Updated data from these combination studies are expected to be presented during the American Society of Clinical Oncology Annual Meeting, where researchers and clinicians will continue evaluating the therapy’s potential role across multiple hematologic cancers.
The approval of BEQALZI reflects the broader transformation occurring within oncology as targeted therapies and precision medicine approaches continue reshaping treatment strategies for blood cancers. Advances in molecular biology and cancer genetics have enabled the development of therapies aimed at specific cellular pathways involved in tumor survival and resistance mechanisms.
For patients with relapsed or refractory mantle cell lymphoma, the introduction of another targeted therapeutic option may help expand treatment sequencing strategies and provide additional opportunities for disease control after prior therapies fail.

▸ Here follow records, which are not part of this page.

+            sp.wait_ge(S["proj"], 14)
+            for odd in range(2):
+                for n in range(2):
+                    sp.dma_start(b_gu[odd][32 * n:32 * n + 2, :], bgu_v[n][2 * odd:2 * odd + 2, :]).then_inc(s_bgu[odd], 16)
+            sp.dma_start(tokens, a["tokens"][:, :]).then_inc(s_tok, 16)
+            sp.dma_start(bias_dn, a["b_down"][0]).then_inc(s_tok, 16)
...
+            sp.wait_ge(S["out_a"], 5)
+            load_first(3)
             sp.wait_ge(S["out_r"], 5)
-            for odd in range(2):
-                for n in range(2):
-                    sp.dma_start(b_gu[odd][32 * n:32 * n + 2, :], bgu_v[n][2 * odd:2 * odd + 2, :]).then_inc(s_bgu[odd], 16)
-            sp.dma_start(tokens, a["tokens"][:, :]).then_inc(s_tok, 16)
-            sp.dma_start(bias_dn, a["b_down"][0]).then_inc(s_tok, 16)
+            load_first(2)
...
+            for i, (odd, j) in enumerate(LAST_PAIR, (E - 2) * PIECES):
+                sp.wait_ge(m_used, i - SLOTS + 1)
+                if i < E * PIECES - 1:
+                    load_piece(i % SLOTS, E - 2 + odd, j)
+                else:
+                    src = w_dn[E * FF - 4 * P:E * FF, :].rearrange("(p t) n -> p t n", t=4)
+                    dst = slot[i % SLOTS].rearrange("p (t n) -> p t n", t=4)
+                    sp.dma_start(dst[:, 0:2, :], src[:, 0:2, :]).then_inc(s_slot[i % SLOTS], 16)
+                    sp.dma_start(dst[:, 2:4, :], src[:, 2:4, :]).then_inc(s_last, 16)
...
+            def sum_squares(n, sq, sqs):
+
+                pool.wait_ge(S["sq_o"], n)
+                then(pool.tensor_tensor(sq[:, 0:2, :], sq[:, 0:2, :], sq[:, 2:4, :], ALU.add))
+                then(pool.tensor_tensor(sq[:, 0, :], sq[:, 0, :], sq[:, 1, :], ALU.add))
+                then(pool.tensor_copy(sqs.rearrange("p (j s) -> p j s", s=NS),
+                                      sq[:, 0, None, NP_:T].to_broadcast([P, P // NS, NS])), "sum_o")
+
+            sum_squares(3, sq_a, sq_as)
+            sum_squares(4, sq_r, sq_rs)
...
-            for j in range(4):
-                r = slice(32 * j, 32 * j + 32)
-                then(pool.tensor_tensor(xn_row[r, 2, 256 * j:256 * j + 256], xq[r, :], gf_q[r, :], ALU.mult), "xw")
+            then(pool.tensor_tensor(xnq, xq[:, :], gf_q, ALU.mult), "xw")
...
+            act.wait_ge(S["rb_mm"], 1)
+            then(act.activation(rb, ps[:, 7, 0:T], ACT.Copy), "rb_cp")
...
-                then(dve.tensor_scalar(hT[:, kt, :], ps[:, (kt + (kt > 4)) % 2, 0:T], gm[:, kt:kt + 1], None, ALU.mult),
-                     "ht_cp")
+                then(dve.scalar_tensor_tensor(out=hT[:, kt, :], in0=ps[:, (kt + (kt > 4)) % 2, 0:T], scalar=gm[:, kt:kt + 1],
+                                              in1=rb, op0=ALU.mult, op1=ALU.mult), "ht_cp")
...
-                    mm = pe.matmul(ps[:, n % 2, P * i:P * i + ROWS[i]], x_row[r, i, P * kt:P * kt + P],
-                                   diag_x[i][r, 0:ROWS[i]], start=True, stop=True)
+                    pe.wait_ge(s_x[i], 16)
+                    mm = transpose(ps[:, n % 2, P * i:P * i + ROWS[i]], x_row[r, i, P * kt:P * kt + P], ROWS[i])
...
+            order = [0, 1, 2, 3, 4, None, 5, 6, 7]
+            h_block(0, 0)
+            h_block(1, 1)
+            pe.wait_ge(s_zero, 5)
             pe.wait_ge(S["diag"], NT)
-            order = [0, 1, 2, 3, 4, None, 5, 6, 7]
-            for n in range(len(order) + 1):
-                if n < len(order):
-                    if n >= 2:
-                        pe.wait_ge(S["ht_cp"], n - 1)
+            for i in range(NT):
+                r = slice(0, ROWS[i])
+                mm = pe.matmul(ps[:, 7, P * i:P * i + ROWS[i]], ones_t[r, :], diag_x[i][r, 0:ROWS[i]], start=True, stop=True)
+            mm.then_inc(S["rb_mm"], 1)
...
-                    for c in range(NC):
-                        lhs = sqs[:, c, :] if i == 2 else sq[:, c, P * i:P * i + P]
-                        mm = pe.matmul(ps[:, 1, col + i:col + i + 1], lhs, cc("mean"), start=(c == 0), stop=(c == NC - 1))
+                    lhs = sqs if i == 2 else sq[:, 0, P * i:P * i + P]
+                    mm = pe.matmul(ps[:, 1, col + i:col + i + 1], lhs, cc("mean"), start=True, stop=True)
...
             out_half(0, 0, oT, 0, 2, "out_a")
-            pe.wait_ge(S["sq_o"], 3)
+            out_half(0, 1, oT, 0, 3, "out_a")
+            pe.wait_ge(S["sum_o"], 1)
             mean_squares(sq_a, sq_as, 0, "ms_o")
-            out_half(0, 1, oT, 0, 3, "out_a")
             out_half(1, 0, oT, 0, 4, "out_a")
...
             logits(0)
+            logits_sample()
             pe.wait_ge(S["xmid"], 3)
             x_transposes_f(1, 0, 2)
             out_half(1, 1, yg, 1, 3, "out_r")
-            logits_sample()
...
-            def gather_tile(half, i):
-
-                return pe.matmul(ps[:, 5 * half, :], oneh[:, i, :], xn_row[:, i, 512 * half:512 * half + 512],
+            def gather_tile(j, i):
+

As BeOne Medicines continues advancing the development of sonrotoclax across multiple indications, the company is positioning the therapy as a potentially important component of future treatment approaches for B-cell malignancies and other hematologic cancers characterized by abnormal BCL2 signaling pathways.
About BEQALZI™ (sonrotoclax)
BEQALZI™ (sonrotoclax) is a foundational, next-generation and potentially best-in-class B-cell lymphoma 2 (BCL2) inhibitor with a unique pharmacokinetic and pharmacodynamic profile. Preclinical and clinical studies in early drug development have shown that sonrotoclax is a highly potent and specific BCL2 inhibitor with a short half-life and no drug accumulation. Sonrotoclax has shown promising clinical activity across a range of B-cell malignancies, including chronic lymphocytic leukemia (CLL), and is in development as a monotherapy and in combination with other therapeutics, including zanubrutinib. To date, more than 2,200 patients have been enrolled across the broad sonrotoclax global development program.